Debate over section 16(b) has generated more heat than light. Critics assert that it is totally ineffective in combating insider trading because all that an insider needs to do to avoid its bite is to wait six months before reversing the trade. Supporters of section 16(b) ignore this criticism and assert that anything but the broadest application of the statute will impede the war against insider trading. The theory developed here refines and focuses this debate. It shows that a penalty on short-swing trading, by prolonging the period of dediversification, does reduce trades based on inside information. It also shows that the penalty has costs: it reduces the attractiveness of management share ownership and share-price-based compensation and detracts from their effectiveness as methods of reducing agency costs.

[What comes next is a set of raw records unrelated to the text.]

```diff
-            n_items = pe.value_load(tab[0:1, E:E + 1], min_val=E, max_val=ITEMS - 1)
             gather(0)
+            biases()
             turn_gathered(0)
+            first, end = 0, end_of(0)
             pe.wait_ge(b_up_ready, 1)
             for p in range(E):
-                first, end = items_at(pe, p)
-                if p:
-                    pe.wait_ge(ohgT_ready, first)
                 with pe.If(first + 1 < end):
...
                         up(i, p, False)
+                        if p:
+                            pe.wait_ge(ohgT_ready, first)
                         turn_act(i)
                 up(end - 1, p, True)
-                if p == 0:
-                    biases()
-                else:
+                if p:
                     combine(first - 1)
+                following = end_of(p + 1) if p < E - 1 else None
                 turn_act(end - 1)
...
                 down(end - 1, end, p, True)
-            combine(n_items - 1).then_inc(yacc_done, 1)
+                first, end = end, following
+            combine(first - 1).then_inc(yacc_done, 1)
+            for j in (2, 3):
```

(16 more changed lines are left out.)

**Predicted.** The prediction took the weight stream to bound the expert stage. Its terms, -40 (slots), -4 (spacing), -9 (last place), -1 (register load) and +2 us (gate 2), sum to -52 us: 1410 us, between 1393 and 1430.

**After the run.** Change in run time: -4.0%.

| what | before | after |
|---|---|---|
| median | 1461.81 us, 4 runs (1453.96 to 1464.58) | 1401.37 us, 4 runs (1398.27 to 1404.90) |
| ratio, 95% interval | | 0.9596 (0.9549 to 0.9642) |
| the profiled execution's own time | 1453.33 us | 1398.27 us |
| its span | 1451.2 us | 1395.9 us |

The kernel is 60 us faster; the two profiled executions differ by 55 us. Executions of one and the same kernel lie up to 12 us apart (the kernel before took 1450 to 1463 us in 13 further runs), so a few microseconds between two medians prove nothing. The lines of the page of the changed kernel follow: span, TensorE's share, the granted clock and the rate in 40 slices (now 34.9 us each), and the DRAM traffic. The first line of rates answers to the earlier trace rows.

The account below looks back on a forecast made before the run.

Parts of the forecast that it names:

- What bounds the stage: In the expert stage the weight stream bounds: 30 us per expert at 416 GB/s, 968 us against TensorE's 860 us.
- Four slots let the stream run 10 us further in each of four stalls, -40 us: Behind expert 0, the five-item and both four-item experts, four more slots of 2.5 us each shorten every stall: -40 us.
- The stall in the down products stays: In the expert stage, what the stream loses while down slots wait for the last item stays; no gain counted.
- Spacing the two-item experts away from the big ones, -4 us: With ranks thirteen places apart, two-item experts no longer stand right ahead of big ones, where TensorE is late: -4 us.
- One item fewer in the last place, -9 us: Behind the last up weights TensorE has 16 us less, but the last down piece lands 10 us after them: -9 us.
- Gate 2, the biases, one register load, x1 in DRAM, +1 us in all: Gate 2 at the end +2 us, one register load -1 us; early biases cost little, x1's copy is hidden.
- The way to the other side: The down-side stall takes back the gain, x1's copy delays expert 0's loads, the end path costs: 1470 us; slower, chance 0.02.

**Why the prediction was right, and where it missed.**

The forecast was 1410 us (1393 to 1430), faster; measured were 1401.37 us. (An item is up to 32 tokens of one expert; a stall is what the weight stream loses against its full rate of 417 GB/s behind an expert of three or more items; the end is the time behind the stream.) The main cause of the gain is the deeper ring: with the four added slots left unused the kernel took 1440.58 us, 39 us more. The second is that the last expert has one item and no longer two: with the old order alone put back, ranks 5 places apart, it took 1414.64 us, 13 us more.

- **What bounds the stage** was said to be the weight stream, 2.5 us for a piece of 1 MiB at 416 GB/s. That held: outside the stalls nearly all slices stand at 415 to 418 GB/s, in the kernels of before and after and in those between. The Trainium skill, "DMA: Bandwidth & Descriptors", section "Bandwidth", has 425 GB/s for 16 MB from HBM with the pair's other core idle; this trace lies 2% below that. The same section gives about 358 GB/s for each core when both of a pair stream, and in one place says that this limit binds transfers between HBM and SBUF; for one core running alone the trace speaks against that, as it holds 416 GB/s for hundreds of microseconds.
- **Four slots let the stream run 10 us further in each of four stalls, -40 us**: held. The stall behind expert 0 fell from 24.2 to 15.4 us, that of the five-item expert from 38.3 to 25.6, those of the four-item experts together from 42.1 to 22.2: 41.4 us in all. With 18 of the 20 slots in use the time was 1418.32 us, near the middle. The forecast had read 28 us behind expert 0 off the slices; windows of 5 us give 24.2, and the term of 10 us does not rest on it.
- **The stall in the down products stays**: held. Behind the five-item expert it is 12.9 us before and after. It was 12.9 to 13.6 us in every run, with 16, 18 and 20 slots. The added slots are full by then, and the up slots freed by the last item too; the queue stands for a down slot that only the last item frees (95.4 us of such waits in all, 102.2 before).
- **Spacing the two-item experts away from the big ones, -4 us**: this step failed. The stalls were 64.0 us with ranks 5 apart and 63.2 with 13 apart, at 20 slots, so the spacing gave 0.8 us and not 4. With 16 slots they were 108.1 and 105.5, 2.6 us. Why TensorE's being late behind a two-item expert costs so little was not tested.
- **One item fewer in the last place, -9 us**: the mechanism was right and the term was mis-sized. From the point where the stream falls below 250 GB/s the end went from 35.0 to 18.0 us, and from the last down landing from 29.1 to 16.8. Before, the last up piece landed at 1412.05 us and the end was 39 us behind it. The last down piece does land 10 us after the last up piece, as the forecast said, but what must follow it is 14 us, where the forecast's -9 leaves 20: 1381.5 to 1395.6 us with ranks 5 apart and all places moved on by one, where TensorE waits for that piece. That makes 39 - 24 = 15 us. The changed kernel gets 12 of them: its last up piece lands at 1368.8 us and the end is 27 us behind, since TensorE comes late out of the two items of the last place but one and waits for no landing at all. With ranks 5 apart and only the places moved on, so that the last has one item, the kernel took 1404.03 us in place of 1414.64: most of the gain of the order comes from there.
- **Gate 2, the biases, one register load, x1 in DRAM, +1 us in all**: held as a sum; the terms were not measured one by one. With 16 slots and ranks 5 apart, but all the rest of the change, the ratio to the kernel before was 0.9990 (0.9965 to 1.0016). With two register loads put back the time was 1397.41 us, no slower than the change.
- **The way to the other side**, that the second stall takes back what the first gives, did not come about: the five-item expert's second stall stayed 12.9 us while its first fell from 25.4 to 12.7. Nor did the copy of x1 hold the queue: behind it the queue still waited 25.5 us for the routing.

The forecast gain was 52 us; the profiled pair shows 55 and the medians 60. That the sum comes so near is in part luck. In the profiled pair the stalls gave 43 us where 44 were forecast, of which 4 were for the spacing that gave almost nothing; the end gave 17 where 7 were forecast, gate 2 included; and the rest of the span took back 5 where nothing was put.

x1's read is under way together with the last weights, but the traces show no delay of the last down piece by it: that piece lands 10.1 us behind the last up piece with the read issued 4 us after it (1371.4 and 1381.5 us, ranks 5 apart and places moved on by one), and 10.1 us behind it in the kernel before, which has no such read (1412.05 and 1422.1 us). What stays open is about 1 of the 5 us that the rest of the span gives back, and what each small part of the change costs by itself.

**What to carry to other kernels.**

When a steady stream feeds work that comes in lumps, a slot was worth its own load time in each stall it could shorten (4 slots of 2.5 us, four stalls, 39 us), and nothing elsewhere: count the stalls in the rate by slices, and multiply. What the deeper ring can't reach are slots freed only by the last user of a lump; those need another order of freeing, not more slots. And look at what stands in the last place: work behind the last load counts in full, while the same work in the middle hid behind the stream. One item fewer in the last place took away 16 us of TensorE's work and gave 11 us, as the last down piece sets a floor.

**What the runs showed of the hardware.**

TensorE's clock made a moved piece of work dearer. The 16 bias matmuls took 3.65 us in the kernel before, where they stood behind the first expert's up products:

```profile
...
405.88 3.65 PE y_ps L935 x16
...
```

The theory does not definitely answer the question whether section 16(b) should be retained. It does, however, point to the critical factors for making that determination: one's assessments of the harm, if any, that results from insider trading and of the extent to which lower levels of share ownership and share-price-based compensation increase agency costs. It also identifies the minimum characteristics necessary to justify inclusion of a class of paired transactions within section 16(b)'s reach if the statute is retained: the class must contain a larger portion of potential transactions motivated by inside information than officer-and-director transactions generally.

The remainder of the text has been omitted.